Physical AI systems that enable machines to perceive, analyze, and respond to real-time environments are increasingly being deployed across edge, industrial, and automotive applications. This change is driving the need for more powerful and flexible semiconductor architectures that can support complex workloads such as vision processing, sensor fusion, and real-time decision making.
To address these requirements, Cadence is working with Samsung Foundry to expand its chiplet ecosystem while developing silicon prototypes built using Samsung’s SF5A process technology. This effort focuses on creating a scalable platform that supports physical AI workloads while overcoming the limitations of traditional monolithic system-on-chip (SoC) designs.
As SoCs become more complex, they face constraints in interconnect density, thermal management, and reticle size. Chiplet architectures, which divide systems into small, individually manufactured functional blocks and integrate them at the package level, are increasingly attracting attention as a way to circumvent these challenges. Chiplets enable heterogeneous integration, allowing designers to combine analog, digital, and AI computational elements without sacrificing performance.
This approach also supports design extensibility and reuse.
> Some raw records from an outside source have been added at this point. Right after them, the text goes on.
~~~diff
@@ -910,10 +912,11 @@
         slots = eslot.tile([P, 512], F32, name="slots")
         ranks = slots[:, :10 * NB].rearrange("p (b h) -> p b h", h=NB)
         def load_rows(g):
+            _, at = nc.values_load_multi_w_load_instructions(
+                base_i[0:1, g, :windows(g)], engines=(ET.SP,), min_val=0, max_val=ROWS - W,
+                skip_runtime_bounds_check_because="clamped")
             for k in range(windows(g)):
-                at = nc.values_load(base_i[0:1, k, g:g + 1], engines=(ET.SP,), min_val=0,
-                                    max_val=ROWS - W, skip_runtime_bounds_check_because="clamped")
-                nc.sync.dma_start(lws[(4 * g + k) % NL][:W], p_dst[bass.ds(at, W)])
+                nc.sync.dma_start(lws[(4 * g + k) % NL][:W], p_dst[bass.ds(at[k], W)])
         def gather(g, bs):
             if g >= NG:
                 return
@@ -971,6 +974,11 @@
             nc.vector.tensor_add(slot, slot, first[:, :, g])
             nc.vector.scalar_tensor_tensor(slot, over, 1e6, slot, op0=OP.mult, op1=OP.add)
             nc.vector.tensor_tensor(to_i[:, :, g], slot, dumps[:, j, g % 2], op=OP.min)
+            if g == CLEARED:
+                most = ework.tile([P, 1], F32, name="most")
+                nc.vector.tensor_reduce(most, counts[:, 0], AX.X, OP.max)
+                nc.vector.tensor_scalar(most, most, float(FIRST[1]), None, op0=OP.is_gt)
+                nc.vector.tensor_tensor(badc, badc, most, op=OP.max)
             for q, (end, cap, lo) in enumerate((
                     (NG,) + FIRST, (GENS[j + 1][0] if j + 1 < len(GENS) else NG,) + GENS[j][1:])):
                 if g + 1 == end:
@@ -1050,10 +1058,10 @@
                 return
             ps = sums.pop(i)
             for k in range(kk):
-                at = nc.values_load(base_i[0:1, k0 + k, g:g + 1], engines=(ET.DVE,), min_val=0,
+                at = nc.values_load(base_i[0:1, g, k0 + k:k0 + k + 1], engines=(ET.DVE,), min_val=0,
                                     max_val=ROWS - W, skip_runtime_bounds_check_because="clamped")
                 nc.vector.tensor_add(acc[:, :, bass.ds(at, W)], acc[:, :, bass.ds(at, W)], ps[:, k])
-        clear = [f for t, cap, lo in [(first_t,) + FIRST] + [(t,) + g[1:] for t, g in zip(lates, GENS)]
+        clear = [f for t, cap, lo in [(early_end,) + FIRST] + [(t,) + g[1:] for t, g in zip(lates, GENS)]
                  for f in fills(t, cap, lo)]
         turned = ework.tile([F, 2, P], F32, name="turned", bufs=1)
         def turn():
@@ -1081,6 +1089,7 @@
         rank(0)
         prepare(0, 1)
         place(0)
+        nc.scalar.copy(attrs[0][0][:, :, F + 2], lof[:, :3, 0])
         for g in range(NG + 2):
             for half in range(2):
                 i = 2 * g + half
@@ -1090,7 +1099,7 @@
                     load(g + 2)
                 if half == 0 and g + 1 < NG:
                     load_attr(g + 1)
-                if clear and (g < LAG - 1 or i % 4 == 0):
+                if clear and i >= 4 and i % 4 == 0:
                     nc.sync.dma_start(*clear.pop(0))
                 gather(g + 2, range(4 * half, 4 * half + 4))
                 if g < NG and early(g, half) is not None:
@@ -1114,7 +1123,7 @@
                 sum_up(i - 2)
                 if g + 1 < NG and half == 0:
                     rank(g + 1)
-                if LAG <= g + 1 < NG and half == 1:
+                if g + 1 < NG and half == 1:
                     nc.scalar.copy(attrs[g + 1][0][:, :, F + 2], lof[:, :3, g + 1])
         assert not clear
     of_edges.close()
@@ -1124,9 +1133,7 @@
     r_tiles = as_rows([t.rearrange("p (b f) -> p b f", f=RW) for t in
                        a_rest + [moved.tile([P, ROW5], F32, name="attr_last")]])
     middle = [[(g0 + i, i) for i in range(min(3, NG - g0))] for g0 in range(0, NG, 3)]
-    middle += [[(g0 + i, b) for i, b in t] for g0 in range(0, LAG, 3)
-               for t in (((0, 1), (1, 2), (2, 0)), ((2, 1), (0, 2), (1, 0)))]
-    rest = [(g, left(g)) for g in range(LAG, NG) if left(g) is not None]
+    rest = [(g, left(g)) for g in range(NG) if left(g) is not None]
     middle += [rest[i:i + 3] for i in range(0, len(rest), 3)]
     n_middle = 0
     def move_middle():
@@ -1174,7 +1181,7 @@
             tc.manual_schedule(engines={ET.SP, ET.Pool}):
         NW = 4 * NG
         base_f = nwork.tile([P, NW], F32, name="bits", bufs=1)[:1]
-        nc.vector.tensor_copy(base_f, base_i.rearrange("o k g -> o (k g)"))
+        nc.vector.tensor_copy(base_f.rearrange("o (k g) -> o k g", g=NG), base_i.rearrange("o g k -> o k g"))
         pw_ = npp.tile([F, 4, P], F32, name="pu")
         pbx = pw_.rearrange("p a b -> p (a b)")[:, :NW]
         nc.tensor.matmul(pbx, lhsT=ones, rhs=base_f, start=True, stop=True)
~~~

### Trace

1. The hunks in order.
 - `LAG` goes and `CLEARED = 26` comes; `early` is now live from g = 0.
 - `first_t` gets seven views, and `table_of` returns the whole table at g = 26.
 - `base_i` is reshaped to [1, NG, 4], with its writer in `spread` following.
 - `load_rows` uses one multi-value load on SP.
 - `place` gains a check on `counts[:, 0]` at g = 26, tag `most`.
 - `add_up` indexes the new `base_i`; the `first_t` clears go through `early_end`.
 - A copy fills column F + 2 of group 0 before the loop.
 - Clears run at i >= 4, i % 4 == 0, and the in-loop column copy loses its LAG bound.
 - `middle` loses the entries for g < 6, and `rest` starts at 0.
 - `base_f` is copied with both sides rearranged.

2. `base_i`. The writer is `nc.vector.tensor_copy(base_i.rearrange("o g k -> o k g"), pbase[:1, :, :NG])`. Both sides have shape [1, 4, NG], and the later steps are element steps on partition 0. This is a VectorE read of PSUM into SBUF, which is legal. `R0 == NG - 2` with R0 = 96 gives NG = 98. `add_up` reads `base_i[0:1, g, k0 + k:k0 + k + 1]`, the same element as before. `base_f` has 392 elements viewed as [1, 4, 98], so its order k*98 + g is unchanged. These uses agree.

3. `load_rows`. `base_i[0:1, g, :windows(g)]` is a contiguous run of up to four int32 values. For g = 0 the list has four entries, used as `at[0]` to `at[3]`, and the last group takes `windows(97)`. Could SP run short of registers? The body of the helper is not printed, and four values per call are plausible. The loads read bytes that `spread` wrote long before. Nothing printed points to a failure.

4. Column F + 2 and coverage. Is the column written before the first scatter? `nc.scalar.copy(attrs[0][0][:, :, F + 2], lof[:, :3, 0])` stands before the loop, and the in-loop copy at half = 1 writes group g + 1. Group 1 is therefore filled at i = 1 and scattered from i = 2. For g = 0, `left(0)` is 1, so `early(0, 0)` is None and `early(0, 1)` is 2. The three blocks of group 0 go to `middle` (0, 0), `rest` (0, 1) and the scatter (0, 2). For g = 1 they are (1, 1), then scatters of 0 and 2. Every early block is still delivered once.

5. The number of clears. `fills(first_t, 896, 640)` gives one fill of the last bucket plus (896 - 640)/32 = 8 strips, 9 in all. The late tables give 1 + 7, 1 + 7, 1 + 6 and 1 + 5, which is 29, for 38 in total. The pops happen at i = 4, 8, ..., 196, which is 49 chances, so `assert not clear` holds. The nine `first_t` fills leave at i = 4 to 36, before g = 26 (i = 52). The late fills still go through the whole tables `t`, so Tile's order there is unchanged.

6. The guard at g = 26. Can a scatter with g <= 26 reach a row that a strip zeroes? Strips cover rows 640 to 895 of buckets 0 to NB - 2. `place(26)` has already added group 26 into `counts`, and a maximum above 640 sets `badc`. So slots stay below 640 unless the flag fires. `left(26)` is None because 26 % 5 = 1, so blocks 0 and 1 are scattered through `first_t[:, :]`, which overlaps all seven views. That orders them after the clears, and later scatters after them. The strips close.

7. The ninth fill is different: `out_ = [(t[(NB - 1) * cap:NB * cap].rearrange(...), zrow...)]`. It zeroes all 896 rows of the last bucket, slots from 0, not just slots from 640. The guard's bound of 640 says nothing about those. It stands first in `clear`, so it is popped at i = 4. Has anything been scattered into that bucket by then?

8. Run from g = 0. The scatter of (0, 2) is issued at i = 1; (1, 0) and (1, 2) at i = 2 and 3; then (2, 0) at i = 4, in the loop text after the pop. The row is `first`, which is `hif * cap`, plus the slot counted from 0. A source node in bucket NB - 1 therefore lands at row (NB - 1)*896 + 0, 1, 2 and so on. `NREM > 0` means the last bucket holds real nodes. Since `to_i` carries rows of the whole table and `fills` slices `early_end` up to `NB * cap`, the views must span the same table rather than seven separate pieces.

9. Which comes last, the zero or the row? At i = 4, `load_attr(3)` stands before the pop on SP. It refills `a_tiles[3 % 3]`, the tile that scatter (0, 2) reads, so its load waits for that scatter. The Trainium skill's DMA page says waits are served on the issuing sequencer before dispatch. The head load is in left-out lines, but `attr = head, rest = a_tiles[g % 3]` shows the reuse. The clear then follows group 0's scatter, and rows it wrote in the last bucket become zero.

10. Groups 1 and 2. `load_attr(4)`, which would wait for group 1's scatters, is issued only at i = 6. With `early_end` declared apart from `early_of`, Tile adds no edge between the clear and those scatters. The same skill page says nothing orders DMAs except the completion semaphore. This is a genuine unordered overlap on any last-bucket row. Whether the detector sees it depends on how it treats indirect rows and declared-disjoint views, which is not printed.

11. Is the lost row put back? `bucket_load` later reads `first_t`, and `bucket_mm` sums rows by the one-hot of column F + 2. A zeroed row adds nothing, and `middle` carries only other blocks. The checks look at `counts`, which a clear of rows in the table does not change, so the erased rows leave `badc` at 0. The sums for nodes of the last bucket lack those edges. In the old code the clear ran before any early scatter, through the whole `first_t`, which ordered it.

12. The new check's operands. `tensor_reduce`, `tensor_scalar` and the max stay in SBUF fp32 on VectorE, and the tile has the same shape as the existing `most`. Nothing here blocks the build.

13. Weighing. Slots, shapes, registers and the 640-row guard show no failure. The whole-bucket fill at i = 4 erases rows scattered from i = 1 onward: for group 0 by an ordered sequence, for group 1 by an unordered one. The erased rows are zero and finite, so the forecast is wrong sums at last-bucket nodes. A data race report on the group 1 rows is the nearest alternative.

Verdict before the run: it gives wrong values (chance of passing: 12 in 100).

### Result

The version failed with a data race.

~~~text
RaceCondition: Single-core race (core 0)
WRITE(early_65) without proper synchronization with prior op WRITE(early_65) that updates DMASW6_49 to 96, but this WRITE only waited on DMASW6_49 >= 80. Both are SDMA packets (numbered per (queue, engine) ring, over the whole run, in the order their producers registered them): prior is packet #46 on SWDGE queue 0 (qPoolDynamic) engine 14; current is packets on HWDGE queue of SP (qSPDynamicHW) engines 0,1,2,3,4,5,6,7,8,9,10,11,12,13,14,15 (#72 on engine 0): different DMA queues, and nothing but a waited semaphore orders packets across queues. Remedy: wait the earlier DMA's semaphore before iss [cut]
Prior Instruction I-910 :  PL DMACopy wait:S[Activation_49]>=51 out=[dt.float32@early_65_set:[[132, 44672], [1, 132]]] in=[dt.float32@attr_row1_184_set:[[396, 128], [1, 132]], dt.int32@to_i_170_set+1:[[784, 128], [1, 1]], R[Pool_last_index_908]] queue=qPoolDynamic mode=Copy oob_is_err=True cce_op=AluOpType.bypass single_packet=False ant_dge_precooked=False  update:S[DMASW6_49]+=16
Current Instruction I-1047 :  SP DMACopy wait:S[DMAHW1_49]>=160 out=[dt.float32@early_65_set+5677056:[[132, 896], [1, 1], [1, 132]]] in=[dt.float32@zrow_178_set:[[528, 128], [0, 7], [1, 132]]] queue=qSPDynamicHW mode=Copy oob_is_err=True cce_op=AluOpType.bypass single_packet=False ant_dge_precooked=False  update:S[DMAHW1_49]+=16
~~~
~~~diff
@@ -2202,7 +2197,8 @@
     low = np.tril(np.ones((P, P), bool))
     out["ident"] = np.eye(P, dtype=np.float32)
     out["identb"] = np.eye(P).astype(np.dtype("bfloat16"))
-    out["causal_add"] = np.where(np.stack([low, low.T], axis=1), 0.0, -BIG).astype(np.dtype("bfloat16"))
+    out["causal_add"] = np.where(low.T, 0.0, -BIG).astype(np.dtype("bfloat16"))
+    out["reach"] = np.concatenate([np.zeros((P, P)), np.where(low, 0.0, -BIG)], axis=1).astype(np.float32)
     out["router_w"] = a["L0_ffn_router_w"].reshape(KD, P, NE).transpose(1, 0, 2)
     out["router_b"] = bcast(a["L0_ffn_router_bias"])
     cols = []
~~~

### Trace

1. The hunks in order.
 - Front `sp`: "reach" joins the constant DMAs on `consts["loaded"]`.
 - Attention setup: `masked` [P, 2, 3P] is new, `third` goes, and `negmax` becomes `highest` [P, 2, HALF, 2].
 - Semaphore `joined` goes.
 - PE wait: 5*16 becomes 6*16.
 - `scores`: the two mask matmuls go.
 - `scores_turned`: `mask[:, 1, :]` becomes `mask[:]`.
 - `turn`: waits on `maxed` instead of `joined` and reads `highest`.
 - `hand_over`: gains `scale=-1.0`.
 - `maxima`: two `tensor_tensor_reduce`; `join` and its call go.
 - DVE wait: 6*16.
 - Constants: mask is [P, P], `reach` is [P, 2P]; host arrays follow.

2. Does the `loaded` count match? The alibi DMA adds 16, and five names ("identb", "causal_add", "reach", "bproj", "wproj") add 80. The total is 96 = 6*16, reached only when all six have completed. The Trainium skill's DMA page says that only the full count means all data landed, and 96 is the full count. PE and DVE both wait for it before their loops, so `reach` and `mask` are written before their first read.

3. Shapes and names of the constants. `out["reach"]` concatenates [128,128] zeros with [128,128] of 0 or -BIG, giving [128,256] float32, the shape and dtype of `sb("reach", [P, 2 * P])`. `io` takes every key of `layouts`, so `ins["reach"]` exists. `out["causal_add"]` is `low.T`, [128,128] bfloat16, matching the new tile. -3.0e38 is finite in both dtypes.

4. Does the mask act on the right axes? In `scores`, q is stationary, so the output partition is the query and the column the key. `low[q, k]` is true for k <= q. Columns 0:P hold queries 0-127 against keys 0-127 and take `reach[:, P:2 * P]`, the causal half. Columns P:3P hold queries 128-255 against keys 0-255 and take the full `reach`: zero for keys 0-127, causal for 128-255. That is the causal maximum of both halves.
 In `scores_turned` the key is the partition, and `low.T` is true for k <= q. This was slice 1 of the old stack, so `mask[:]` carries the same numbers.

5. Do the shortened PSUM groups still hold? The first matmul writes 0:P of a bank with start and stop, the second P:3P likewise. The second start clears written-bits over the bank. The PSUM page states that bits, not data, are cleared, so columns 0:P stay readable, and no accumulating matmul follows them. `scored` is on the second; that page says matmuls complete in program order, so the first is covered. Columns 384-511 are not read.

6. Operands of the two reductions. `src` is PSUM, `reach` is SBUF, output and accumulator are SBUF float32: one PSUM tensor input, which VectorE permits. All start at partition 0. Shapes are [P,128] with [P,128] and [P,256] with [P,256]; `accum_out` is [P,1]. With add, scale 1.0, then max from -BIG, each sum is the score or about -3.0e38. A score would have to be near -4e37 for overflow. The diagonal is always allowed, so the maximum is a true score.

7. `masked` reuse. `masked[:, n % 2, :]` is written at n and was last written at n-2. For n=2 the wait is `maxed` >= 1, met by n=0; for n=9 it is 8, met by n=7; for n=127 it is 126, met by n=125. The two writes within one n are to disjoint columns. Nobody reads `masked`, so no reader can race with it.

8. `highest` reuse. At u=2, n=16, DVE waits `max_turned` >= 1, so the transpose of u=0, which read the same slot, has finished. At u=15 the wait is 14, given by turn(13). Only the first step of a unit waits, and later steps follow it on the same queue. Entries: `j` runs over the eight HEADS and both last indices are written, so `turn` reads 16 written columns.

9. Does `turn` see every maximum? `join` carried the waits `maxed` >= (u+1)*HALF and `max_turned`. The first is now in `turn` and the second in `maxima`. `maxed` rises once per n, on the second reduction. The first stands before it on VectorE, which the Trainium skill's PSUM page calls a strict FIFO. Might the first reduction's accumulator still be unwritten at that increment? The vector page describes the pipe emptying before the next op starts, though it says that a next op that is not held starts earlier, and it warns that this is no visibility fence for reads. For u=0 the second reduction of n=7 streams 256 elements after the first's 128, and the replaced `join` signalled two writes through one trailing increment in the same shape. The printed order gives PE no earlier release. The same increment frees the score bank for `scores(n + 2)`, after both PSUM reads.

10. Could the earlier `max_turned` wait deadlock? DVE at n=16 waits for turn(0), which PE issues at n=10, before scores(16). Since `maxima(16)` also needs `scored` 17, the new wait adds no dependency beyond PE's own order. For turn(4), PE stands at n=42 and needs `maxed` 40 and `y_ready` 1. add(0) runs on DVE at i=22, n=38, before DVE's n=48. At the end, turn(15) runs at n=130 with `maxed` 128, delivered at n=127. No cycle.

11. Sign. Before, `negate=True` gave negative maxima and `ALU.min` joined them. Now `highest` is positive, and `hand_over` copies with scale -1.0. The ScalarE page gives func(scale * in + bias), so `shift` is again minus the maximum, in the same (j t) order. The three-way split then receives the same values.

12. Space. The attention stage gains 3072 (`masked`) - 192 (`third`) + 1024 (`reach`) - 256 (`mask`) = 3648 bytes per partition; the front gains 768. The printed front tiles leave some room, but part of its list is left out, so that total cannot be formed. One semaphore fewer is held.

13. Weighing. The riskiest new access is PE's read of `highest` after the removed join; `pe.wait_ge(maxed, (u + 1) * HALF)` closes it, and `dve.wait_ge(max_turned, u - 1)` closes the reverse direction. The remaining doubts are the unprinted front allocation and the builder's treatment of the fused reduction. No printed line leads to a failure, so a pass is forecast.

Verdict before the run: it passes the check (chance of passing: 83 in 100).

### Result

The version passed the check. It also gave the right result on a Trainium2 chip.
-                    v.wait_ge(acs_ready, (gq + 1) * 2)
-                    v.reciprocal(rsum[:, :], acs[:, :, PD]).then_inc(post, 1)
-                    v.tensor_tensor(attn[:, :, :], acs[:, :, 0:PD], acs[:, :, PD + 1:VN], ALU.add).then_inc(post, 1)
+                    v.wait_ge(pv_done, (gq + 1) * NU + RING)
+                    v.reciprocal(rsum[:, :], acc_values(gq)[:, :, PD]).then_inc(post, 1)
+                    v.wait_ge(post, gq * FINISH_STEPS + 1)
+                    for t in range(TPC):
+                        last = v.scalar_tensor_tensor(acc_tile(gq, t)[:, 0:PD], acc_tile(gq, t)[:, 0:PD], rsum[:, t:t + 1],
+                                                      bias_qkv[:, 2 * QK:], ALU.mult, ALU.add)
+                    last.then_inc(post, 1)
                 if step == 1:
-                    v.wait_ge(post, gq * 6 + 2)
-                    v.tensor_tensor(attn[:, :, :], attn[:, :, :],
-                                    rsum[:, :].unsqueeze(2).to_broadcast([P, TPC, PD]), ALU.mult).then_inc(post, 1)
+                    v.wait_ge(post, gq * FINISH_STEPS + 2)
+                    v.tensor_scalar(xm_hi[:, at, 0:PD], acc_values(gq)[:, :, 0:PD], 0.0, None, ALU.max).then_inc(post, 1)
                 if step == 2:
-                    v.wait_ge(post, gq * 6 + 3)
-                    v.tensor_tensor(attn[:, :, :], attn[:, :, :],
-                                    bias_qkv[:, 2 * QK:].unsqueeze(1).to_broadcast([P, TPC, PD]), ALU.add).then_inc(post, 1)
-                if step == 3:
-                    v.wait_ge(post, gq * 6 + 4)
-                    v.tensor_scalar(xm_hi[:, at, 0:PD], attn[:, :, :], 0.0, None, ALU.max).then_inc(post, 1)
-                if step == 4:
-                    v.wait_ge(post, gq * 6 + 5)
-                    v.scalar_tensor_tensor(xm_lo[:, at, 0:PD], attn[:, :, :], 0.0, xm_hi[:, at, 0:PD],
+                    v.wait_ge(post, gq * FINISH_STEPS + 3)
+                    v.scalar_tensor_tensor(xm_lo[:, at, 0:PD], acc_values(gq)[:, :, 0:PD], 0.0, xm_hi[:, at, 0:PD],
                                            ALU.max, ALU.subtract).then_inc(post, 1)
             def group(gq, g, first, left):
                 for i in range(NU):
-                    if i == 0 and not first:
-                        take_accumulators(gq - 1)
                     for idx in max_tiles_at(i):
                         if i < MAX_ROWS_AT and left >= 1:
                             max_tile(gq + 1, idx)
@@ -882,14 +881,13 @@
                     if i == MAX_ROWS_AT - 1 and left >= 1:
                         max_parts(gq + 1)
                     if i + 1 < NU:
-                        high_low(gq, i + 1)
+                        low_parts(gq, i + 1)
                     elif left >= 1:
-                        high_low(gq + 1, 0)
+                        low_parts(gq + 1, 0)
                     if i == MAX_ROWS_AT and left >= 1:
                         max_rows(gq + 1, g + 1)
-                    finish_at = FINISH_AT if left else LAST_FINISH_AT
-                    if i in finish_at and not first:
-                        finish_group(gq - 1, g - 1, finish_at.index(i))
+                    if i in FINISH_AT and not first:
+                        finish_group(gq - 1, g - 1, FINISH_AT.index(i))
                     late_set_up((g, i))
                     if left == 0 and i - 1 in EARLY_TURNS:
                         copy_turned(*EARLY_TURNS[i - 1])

Pre-validated chiplets can be deployed in multiple products, potentially reducing development time and costs. Power efficiency is another advantage, as individual chiplets can be optimized for specific voltage and frequency requirements, which is especially important for battery-powered edge devices. Smaller die improves manufacturing yields, reduces cost per unit, and supports higher volume deployments.
Physical AI workloads can greatly benefit from this model. Applications such as real-time camera processing, AI-enhanced radar in self-driving cars, smart manufacturing equipment, and sensor-driven systems often require high compute density, along with tight power and latency constraints.
Cadence’s specification-to-packaged chiplet ecosystem is designed to streamline engineering processes and accelerate time-to-market for chiplet-based solutions across the physical AI, data center, and high-performance computing markets. As part of the collaboration, Samsung Foundry is co-developing a silicon prototype of Cadence’s physical AI chiplet platform and integrating pre-validated partner intellectual property (IP) implemented on Samsung’s SF5A node.
“We are pleased to work with Cadence to demonstrate the competitiveness of Samsung’s SF5A technology,” said Tae-joon Song, vice president of foundry technology planning at Samsung Electronics. “Through this trusted partnership, we look forward to successfully expanding our ecosystem from chiplet specifications to packaged parts and helping our customers accelerate a reliable path to cutting-edge silicon solutions for physical AI applications, including next-generation automotive design.”
Samsung Foundry offers automotive-grade process technology from the 14nm node to the advanced 2nm node, and SF5A was selected for this project. The company said its automotive processes meet AG2 certification standards and incorporate automotive-specific design methodologies such as AEC-Q100-aware signoff, design for test, and functional safety support. Samsung also highlighted the role of design infrastructure, IP portfolio, and reference flows in accelerating development.
Together, Samsung Foundry and Cadence aim to provide a ready-to-use foundation, reduce development risk through proven IP, and deliver a pre-validated chiplet platform that supports flexible heterogeneous integration.
As the semiconductor industry continues to transition to multi-die architectures, this partnership reflects a broader effort to make chiplet-based designs a viable route to deploying physical AI across robotics, automotive systems, industrial equipment, and consumer devices.